Les déshumidificateurs désiccants, au contraire, éliminent l’humidité par adsorption à la surface d’un adsorbant (gel de silice, zéolithes) sans refroidissement. Ce processus s’accompagne d’une augmentation significative de la température de l’air, dépendant de la quantité d’humidité extraite, du type d’adsorbant utilisé et des caractéristiques du régime de régénération. Conformément aux exigences de la norme EN 13053 concernant les caractéristiques des centrales de traitement d’air, les variations des paramètres de température de l’air doivent être prises en compte lors de la conception des systèmes.

Une erreur de conception typique consiste à extrapoler l’expérience des systèmes à condensation aux systèmes désiccants, sans tenir compte de l’augmentation notable de la température. Cela conduit à :

  • Surchauffe des locaux due à un refroidissement insuffisant
  • Puissance de climatisation insuffisante
  • Consommation d’énergie accrue due à un refroidissement inefficace

Déshumidificateur rotatif à adsorption pour zones contrôlées Mycond DESS

Base physique : conversion de la chaleur latente en chaleur sensible

Pour comprendre le processus, il faut définir clairement les notions de chaleur latente et de chaleur sensible :

  • Chaleur latente (cachée) – énergie contenue dans la vapeur d’eau, qui n’entraîne pas de variation de température, mais est consommée lors de l’évaporation ou libérée lors de la condensation de l’humidité.
  • Chaleur sensible – chaleur qui influence directement la température de l’air sans modifier sa teneur en humidité.

Lors du processus d’adsorption, les molécules d’eau présentes dans l’air se fixent sur la structure poreuse de l’adsorbant (gel de silice, zéolithes ou tamis moléculaires). Il s’ensuit une conversion de l’énergie de la forme latente vers la forme sensible. Quand les molécules d’eau passent de l’état gazeux à un état adsorbé à la surface du désiccant, l’énergie des liaisons intermoléculaires est libérée.

La magnitude de cette énergie est proche de la chaleur de condensation, qui est d’environ 2500 kJ/kg, ce qui s’explique par la similitude des processus physiques – dans les deux cas, les molécules d’eau changent d’état en perdant des degrés de liberté. Conformément à l’ISO 5801, qui régit les méthodes de mesure des paramètres des systèmes de ventilation, ces processus thermodynamiques doivent être pris en compte lors des essais et de la conception.

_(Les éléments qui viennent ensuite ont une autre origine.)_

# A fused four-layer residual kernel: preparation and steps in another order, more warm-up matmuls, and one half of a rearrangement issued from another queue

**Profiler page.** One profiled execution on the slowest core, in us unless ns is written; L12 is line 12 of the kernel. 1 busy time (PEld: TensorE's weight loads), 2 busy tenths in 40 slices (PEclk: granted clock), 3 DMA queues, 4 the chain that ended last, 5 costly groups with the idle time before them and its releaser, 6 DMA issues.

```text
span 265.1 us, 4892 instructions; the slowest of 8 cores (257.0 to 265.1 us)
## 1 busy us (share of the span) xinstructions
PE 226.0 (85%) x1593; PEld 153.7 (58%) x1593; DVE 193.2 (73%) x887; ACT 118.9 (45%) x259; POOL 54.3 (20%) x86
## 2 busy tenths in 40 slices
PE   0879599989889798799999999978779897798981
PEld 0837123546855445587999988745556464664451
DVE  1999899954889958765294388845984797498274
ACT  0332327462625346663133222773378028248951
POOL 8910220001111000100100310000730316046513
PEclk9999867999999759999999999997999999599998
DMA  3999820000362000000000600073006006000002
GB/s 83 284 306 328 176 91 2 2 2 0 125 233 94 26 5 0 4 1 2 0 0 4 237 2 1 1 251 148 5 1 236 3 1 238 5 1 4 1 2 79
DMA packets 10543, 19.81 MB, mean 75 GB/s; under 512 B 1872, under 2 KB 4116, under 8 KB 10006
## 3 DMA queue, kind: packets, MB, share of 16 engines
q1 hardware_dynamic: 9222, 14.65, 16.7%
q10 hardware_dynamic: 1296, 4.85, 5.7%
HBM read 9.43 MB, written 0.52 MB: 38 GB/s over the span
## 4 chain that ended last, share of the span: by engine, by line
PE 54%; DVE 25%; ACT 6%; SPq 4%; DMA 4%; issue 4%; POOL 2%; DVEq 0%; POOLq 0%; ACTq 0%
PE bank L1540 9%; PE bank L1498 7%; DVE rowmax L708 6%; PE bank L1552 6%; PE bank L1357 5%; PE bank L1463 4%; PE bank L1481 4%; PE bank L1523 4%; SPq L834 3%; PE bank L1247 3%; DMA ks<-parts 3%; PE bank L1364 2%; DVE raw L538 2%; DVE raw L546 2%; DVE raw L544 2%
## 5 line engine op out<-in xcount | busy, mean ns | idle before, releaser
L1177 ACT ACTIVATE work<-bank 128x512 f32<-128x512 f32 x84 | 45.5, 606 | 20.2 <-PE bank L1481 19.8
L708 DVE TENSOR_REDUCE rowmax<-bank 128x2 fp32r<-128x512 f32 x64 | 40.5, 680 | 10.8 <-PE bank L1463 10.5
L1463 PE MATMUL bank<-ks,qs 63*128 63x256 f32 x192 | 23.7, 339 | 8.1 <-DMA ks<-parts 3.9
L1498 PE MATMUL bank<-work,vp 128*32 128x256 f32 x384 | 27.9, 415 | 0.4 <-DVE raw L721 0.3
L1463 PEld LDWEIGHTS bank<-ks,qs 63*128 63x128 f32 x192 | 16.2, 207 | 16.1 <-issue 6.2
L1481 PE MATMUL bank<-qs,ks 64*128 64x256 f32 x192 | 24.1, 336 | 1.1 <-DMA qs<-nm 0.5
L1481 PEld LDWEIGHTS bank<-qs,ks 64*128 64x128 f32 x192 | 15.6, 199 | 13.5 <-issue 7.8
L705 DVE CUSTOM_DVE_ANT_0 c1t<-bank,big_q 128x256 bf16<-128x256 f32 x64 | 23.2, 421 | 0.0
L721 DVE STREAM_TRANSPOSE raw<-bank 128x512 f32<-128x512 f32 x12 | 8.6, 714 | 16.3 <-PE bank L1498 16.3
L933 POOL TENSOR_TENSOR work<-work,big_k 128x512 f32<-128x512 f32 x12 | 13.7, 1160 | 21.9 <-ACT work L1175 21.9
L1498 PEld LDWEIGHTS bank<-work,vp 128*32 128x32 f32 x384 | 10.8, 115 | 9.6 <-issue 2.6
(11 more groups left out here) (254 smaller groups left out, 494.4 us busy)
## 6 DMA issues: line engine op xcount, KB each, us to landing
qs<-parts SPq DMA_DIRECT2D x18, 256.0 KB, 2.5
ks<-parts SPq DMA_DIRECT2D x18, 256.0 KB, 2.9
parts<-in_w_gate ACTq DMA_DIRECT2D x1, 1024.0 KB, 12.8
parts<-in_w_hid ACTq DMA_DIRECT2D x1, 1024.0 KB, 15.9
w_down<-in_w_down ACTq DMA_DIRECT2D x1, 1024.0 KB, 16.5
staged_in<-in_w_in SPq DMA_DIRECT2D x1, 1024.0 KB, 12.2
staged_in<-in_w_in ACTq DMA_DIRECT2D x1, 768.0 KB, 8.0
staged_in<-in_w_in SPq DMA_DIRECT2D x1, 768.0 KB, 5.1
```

Sur le diagramme psychrométrique de Mollier, le processus de déshumidification par adsorption est représenté par une ligne orientée vers la droite et vers le bas : la teneur en humidité diminue et la température de bulbe sec augmente. Cela diffère fondamentalement de la déshumidification par condensation, où le processus est représenté par une ligne vers la gauche et vers le bas : la température et la teneur en humidité diminuent simultanément.

Sources de charge thermique dans un déshumidificateur désiccant

Dans un déshumidificateur désiccant, on peut distinguer quatre principales sources de charge thermique :

  1. Chaleur d’adsorption – libérée directement dans le flux d’air process lors de l’absorption de la vapeur d’eau par l’adsorbant. C’est la principale source de charge thermique, dont la part dépend de la conception de l’équipement, du rapport des surfaces des secteurs d’adsorption et de régénération, ainsi que de la qualité de l’isolation thermique de l’enveloppe.
  2. Transfert thermique depuis le secteur de régénération – dans ce secteur, l’adsorbant est chauffé pour restaurer sa capacité d’adsorption. La température de régénération dépend du type de désiccant : le gel de silice requiert des températures plus basses en raison d’une énergie de désorption plus faible, tandis que les tamis moléculaires nécessitent des températures plus élevées à cause de l’intensité des liaisons dans la structure cristalline. Une partie de cette chaleur est transmise à l’air process via le rotor, même en présence de zones de purge.
  3. Chaleur mécanique – générée par l’actionnement du rotor et des ventilateurs, l’énergie électrique se convertissant partiellement en chaleur.
  4. Pertes thermiques à travers l’enveloppe – en cas d’isolation thermique insuffisante, une partie de la chaleur du secteur de régénération chaud peut pénétrer dans la zone d’air process.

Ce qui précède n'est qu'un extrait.